劉賀雖然在外混蛋,但對許皇后還是比較孝順的,恭恭敬敬的行禮之後,就笑著說道:“母后,兒子有段時間沒有進宮來看望您了,是兒子不孝,這是兒子從西域商人手中購來的東西,中原少見,送給母后。”

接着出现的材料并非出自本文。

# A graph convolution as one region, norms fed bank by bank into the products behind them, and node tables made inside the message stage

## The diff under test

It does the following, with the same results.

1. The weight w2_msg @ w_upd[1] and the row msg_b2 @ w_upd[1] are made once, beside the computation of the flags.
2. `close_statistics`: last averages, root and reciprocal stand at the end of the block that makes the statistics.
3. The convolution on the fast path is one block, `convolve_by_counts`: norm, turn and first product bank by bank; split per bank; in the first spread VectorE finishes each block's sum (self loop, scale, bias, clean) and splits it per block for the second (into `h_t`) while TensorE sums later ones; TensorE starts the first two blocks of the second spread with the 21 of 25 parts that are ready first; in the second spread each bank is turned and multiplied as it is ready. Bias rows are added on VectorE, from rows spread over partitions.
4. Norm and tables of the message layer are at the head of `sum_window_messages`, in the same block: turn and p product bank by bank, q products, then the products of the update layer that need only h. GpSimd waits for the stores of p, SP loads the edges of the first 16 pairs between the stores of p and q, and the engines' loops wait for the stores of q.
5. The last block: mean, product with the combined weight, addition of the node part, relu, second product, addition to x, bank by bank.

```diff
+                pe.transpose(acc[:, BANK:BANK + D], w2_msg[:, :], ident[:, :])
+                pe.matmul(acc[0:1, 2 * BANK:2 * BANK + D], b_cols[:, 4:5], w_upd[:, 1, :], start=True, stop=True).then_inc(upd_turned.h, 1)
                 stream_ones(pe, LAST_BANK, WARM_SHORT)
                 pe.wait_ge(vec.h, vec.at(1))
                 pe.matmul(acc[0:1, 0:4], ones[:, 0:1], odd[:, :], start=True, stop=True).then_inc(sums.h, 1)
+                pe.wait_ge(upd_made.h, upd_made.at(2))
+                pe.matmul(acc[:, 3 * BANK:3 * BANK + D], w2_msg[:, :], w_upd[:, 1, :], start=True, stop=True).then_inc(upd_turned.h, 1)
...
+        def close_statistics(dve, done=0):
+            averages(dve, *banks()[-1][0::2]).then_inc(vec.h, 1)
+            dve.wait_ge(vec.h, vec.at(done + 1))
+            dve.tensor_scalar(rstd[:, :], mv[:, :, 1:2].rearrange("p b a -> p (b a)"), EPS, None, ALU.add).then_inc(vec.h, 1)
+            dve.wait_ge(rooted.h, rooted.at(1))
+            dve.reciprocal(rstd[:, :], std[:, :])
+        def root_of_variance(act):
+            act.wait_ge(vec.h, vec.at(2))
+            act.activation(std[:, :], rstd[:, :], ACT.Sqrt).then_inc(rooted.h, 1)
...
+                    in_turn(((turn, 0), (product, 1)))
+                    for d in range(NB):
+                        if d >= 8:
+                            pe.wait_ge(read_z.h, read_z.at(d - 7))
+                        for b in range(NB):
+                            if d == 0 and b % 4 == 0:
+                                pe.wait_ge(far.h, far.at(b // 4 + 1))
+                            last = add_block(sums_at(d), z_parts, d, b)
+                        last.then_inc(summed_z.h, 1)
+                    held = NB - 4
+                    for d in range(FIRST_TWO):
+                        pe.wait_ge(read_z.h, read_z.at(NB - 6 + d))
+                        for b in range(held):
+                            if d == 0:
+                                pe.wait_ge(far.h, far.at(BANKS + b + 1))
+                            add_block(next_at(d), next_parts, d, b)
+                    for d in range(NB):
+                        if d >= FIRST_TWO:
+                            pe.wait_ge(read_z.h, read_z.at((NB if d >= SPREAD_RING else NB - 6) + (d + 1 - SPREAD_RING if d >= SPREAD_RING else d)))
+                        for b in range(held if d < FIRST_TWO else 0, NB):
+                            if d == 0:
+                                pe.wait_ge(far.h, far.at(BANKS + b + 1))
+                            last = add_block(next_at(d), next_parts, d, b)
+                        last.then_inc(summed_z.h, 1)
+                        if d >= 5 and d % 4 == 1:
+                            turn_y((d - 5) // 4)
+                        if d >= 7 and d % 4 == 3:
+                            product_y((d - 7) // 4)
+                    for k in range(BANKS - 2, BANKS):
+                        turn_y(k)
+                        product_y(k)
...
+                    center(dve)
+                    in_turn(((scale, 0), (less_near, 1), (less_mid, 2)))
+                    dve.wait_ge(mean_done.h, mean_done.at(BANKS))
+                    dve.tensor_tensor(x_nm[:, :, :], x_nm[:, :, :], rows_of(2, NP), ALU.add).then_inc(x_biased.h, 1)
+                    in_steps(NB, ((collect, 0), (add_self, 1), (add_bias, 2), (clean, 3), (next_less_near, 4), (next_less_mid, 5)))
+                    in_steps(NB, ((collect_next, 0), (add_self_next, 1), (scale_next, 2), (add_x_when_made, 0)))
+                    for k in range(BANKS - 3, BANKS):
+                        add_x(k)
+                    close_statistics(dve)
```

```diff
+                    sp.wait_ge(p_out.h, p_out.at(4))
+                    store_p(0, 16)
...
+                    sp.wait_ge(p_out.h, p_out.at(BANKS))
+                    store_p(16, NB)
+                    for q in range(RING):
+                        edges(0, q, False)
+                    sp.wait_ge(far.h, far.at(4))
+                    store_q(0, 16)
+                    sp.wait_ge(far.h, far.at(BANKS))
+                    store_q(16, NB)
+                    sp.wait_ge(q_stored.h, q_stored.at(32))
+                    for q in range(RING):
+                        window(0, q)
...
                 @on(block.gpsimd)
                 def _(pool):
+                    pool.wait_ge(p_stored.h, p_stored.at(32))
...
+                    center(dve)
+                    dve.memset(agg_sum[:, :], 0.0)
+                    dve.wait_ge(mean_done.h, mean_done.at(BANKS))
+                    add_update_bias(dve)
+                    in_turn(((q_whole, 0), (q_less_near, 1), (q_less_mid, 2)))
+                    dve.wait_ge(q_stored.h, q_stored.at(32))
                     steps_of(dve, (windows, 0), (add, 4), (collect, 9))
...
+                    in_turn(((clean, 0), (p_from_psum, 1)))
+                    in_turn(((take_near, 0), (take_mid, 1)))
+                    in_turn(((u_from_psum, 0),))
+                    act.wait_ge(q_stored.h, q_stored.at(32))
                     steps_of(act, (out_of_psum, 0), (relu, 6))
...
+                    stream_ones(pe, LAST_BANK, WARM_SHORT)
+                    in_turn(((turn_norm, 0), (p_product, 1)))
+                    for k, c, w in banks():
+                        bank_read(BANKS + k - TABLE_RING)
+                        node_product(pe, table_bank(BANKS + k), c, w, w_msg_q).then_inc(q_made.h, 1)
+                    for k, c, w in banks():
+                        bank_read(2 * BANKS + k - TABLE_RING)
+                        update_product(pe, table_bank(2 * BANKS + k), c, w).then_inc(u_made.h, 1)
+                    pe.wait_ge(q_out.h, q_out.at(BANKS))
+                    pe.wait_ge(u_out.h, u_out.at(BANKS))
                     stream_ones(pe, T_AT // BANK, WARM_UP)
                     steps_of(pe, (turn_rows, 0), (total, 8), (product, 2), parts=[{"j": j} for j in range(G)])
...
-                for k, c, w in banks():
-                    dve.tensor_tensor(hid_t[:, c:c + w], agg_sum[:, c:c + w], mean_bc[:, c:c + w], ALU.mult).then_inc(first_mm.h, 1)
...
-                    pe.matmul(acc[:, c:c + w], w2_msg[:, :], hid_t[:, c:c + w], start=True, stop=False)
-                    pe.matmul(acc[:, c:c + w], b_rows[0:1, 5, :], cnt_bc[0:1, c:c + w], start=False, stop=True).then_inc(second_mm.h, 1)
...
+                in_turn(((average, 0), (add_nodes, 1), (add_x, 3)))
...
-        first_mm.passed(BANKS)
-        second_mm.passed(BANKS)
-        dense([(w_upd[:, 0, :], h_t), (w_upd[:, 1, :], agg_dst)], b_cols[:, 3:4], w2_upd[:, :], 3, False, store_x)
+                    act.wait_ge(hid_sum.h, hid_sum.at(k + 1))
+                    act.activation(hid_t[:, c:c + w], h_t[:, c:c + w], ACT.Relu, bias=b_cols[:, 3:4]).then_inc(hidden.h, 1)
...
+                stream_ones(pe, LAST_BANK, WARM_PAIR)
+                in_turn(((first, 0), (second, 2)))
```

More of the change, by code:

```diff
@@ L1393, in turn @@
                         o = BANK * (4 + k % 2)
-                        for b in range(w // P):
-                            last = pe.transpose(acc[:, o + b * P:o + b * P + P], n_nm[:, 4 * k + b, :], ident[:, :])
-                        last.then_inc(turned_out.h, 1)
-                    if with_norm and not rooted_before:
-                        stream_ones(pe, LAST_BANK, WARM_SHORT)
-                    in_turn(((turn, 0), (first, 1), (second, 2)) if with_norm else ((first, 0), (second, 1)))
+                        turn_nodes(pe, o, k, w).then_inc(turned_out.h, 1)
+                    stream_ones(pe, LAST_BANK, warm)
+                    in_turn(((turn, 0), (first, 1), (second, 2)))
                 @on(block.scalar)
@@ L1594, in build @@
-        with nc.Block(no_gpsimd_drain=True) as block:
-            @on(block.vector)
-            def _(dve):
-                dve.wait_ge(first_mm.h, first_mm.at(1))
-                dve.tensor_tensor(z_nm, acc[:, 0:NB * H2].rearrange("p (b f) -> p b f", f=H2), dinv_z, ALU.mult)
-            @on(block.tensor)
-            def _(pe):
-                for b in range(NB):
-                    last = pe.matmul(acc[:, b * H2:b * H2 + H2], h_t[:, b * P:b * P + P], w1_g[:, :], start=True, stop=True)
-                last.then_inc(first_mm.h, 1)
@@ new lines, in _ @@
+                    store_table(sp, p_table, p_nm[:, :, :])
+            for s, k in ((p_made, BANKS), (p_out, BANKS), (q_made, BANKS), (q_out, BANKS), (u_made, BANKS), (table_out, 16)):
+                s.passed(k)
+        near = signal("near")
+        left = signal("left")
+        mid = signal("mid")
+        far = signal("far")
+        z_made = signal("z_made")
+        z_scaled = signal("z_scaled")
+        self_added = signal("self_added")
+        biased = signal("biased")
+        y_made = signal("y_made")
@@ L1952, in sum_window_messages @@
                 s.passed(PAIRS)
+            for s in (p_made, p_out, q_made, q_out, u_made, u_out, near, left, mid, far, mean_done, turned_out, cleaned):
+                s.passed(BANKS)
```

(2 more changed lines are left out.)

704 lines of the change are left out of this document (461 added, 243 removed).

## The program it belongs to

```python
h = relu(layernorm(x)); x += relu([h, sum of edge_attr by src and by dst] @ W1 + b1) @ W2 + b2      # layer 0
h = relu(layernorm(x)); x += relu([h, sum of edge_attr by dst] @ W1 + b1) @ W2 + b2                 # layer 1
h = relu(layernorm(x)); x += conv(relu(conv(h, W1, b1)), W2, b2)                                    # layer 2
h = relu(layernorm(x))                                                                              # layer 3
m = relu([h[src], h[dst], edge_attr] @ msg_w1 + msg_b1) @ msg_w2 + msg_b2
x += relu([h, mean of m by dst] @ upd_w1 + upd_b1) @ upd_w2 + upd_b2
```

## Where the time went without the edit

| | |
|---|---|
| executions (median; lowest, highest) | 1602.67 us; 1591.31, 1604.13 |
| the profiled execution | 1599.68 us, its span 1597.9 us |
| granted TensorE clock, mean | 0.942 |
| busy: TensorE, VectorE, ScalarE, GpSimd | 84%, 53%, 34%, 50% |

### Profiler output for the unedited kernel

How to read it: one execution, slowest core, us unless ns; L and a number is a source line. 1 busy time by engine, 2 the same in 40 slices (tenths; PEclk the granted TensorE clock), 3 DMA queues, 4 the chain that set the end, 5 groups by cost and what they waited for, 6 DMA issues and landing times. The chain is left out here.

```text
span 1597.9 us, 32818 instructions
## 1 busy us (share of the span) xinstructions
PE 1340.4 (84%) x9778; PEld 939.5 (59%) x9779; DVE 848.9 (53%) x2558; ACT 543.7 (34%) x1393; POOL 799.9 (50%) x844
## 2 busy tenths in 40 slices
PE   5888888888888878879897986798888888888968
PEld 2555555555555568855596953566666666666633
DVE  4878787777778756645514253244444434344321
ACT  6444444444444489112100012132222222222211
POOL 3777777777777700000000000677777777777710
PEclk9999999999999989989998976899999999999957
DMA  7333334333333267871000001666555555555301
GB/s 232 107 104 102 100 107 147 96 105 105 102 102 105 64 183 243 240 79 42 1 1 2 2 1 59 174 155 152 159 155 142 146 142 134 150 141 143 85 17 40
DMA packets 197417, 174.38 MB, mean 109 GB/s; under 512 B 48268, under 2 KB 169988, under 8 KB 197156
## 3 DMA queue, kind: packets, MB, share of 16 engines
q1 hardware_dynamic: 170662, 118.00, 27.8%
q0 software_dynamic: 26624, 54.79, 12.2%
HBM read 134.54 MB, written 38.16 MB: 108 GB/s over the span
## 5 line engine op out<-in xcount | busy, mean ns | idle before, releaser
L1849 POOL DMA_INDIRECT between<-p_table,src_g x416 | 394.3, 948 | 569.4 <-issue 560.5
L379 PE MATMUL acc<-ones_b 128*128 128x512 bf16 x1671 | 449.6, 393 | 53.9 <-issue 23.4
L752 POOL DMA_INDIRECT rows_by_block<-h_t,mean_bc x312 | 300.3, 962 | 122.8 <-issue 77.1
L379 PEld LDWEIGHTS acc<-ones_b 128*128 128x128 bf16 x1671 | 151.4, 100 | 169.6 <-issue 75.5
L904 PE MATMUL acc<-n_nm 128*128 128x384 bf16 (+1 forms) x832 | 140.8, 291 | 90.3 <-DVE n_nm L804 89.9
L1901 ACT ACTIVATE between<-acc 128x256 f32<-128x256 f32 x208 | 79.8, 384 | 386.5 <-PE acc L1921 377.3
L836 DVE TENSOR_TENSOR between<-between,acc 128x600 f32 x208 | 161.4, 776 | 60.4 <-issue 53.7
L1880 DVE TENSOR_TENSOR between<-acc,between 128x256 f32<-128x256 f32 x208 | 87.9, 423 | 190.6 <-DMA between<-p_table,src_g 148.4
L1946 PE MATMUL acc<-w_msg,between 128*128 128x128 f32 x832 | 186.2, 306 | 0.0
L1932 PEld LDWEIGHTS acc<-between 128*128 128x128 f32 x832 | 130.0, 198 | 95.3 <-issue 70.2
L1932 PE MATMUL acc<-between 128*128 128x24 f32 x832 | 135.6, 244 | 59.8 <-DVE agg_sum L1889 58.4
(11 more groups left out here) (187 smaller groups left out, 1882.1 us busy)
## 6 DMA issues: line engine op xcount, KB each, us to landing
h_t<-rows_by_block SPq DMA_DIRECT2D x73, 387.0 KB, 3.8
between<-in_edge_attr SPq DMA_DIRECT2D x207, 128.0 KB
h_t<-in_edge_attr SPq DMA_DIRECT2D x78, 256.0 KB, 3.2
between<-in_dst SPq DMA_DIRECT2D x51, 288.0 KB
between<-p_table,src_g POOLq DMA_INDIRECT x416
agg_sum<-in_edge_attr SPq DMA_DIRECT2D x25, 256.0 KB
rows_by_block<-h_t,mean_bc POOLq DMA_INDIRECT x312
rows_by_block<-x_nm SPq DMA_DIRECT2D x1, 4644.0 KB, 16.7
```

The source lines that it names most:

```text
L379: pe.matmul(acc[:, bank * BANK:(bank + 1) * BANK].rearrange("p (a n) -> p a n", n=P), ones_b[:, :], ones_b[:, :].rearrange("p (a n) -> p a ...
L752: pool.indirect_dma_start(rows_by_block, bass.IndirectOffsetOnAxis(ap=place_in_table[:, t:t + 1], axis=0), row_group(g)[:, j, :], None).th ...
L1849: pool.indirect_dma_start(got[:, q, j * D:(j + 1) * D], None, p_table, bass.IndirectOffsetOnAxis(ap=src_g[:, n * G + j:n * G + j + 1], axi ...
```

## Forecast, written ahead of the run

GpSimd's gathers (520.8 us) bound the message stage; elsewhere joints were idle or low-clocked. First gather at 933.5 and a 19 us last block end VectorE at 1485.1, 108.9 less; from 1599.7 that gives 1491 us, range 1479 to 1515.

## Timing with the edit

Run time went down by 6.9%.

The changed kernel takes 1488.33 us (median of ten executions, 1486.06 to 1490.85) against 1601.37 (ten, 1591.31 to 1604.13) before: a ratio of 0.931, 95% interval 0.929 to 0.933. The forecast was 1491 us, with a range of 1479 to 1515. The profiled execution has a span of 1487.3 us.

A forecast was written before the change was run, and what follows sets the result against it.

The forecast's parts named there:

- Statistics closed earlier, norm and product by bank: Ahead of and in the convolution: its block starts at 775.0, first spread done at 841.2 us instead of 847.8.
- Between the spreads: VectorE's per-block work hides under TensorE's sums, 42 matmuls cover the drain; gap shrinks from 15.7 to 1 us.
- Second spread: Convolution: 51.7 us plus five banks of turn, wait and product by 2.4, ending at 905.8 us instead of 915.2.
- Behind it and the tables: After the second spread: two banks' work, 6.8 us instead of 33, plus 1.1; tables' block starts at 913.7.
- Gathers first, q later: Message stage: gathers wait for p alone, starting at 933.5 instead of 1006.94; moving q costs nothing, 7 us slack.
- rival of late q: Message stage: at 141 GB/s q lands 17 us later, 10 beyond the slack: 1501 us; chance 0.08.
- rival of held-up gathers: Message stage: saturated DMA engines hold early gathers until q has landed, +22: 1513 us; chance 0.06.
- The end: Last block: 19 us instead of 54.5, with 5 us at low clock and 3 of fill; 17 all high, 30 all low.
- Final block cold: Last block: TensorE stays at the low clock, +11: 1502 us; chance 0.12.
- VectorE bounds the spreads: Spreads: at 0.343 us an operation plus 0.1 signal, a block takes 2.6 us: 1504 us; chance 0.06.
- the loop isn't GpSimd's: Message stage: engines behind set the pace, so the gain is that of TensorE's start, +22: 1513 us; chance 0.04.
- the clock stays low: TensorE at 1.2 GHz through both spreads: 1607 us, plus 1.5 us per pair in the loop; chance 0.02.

許皇后身旁的宮女將東西取過,許皇后這才輕聲問道:“皇兒進宮可是有什麼事嗎?”
劉賀搖頭笑道:“兒子已經大了,不是年幼之時了,此次進宮就是想和母后聊聊天。
兒子還記得年幼之時,生了一場大病,差一點就去見我劉氏的列祖列宗了。
幸好有母后為兒子祈禱,否則我們母子那時就生離死別了,去歲您的么孫夭折,兒子心如刀絞,才明白母后當年為兒子祈禱的心情。”

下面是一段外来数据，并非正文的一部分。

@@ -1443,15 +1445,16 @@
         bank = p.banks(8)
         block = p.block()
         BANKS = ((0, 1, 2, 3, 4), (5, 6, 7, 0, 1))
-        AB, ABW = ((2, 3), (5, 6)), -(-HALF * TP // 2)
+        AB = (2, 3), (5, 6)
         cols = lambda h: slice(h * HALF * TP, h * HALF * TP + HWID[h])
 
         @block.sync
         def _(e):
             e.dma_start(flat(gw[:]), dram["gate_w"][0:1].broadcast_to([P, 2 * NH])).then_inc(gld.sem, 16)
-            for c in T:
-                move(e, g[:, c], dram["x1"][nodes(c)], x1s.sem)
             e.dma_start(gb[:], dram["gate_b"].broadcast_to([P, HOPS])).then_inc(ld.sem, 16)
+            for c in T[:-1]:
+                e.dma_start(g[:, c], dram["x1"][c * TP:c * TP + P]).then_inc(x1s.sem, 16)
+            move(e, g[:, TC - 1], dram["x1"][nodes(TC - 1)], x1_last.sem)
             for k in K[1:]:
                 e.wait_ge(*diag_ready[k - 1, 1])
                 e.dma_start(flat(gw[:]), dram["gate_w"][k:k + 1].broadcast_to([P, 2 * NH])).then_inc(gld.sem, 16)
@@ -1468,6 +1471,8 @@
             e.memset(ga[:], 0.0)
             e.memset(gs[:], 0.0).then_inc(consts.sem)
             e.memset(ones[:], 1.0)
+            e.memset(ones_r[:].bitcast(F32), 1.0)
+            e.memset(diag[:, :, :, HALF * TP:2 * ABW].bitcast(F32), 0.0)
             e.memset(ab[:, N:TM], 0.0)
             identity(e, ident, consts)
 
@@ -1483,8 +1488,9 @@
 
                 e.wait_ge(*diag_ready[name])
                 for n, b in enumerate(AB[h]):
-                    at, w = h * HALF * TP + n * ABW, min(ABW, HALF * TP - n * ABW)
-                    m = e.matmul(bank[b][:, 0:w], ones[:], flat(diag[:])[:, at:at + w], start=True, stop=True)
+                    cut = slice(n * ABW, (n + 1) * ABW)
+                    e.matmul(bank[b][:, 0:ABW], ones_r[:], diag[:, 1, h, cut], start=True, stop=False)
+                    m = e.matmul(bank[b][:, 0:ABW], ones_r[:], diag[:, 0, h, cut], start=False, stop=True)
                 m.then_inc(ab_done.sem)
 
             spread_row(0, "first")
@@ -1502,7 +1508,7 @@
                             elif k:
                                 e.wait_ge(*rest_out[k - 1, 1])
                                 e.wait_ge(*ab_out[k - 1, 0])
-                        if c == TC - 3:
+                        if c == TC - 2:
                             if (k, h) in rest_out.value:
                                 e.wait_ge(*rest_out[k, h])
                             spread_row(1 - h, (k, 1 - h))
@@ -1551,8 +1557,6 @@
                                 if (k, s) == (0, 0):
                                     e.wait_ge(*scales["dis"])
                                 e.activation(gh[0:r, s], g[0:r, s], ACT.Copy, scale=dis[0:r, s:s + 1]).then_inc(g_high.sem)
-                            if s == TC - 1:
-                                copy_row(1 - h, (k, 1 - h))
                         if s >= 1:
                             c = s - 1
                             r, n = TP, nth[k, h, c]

說著說著劉賀竟然流下淚來,臉上滿是悲傷的表情,許皇后安慰道:“他是個沒福氣的,承受不住降生天家的命格,皇兒不要太過悲傷了。”
劉賀勉強控制住自己的情緒,微微嘆道:“幸好母后又生了佘弟,不然兒子萬一有個意外,真不知道您該怎麼辦。”
許皇后瞳孔微縮,她是個聰明的女人,深深地望了自己這個兒子一眼,有些明白他來做什麼了。
劉賀並不在乎自己的母后看出他的目的,因為他說的是心裡話這個世界上,唯有真誠是最殺人的,他並沒有危言聳聽,並沒有胡編亂造,他只是說了一種很有可能出現的情況,他甚至沒有引導許皇后的思考,但許皇后自己就會不由自主的往那個方向想。

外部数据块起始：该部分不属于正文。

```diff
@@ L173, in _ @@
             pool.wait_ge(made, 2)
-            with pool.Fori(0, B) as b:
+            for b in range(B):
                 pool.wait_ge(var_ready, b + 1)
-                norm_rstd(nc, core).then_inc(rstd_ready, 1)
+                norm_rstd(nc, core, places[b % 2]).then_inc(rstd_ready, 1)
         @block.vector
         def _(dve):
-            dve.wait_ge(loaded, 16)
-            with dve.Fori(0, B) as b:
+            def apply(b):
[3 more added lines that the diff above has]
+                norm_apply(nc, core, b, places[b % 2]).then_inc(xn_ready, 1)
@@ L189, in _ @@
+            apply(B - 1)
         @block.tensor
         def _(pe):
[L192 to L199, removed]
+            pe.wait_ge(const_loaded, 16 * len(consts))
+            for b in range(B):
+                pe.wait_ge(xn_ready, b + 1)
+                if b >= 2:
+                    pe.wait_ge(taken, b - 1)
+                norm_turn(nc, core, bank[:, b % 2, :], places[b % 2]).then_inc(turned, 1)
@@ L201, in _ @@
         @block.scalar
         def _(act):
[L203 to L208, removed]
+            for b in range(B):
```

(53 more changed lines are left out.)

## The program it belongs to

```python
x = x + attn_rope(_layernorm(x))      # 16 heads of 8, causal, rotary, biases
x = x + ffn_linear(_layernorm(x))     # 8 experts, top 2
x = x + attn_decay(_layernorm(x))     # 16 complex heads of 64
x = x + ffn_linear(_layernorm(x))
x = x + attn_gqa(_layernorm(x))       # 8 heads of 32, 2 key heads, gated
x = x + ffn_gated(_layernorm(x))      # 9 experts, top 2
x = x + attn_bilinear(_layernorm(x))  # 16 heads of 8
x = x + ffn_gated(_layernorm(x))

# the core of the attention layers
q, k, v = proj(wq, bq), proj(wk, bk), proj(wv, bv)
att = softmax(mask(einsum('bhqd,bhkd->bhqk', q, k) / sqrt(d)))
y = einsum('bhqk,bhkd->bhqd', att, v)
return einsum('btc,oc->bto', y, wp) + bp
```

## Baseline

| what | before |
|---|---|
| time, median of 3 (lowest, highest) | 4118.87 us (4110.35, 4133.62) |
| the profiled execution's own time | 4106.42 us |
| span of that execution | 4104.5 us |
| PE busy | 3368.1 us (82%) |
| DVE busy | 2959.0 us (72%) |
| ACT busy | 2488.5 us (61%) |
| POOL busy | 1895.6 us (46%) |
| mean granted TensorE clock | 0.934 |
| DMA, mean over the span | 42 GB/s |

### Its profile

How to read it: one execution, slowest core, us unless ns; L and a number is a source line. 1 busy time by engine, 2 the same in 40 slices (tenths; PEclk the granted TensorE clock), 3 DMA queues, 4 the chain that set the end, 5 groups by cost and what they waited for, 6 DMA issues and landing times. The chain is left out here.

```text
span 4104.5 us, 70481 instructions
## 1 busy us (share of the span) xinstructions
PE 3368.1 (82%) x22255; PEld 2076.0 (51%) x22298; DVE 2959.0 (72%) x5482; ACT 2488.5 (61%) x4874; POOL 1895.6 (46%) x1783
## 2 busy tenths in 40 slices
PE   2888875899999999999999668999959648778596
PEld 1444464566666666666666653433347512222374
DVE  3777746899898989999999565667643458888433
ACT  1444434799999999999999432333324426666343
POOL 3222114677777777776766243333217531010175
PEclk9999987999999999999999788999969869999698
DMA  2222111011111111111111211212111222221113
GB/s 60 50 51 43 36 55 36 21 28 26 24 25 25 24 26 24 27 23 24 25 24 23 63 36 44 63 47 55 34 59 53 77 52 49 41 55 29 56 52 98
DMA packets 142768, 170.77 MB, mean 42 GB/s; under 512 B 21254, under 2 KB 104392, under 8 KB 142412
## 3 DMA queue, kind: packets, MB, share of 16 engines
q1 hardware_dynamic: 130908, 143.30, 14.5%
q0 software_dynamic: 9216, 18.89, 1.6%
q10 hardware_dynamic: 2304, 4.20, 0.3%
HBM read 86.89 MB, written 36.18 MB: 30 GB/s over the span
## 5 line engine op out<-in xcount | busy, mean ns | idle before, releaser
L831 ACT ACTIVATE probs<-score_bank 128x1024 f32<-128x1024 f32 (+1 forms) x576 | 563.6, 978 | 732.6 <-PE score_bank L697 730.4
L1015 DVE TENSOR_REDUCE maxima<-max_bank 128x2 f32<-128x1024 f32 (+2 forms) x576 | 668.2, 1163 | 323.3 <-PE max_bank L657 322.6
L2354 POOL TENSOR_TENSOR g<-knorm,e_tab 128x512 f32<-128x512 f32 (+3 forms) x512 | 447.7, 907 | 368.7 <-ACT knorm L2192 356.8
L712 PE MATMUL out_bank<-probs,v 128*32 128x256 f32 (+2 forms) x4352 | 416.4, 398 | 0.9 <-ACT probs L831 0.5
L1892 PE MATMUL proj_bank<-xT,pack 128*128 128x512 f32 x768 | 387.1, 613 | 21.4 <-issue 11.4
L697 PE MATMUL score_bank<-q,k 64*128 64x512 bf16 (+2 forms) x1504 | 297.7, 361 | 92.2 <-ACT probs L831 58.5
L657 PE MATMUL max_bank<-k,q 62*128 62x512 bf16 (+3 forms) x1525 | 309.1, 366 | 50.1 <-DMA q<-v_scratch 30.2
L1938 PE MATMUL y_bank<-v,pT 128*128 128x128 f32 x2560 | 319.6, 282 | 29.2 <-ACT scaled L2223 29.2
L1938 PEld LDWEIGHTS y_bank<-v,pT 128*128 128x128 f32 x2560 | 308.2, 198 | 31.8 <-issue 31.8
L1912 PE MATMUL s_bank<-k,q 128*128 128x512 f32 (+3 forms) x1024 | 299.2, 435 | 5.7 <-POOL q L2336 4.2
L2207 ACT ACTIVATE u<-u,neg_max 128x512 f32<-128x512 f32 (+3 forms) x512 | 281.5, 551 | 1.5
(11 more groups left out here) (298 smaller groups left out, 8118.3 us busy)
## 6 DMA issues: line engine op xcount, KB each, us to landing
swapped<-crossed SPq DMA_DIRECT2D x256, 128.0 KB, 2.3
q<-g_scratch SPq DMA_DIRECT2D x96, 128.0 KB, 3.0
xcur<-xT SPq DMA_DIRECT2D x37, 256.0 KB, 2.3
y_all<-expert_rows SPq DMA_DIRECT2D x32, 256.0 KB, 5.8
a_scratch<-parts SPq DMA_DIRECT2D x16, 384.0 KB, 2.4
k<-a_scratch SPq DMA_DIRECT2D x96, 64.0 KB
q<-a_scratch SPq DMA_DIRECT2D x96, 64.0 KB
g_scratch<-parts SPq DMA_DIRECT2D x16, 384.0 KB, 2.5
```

許皇后有些動搖了,她開始思考自己做的對不對,劉賀發現了這一點,暗自一笑人都有軟肋,抓住了軟肋,那個人就為伱所用。
君臣上下一日百戰,又何止君臣上下呢?
人與人之間都是如此博弈,韓非在典籍之中講的實在是太清楚了,把人性和人心剖析了個徹徹底底,
母子兩人在這裡談心,朝會大殿已經開始爆發激烈的爭論,劉詢自己都沒預料到會有這麼多臣子反對,其中有不少甚至是他都想不到的人。
劉詢對自己當初進行的清洗,政治後果預料是不足的,他不知道那種政治恐怖讓天下的官吏有多少談之色變。
劉賀的名聲不好,臣子們可以接受下旨斥責,剝奪賞賜,甚至禁足,或者懲罰太子身邊的近臣,但是不到萬不得已,沒有人願意讓他廢掉太子。
劉詢終於感覺到了一絲的棘手,但他可是大權在握的君主,自然不會退步。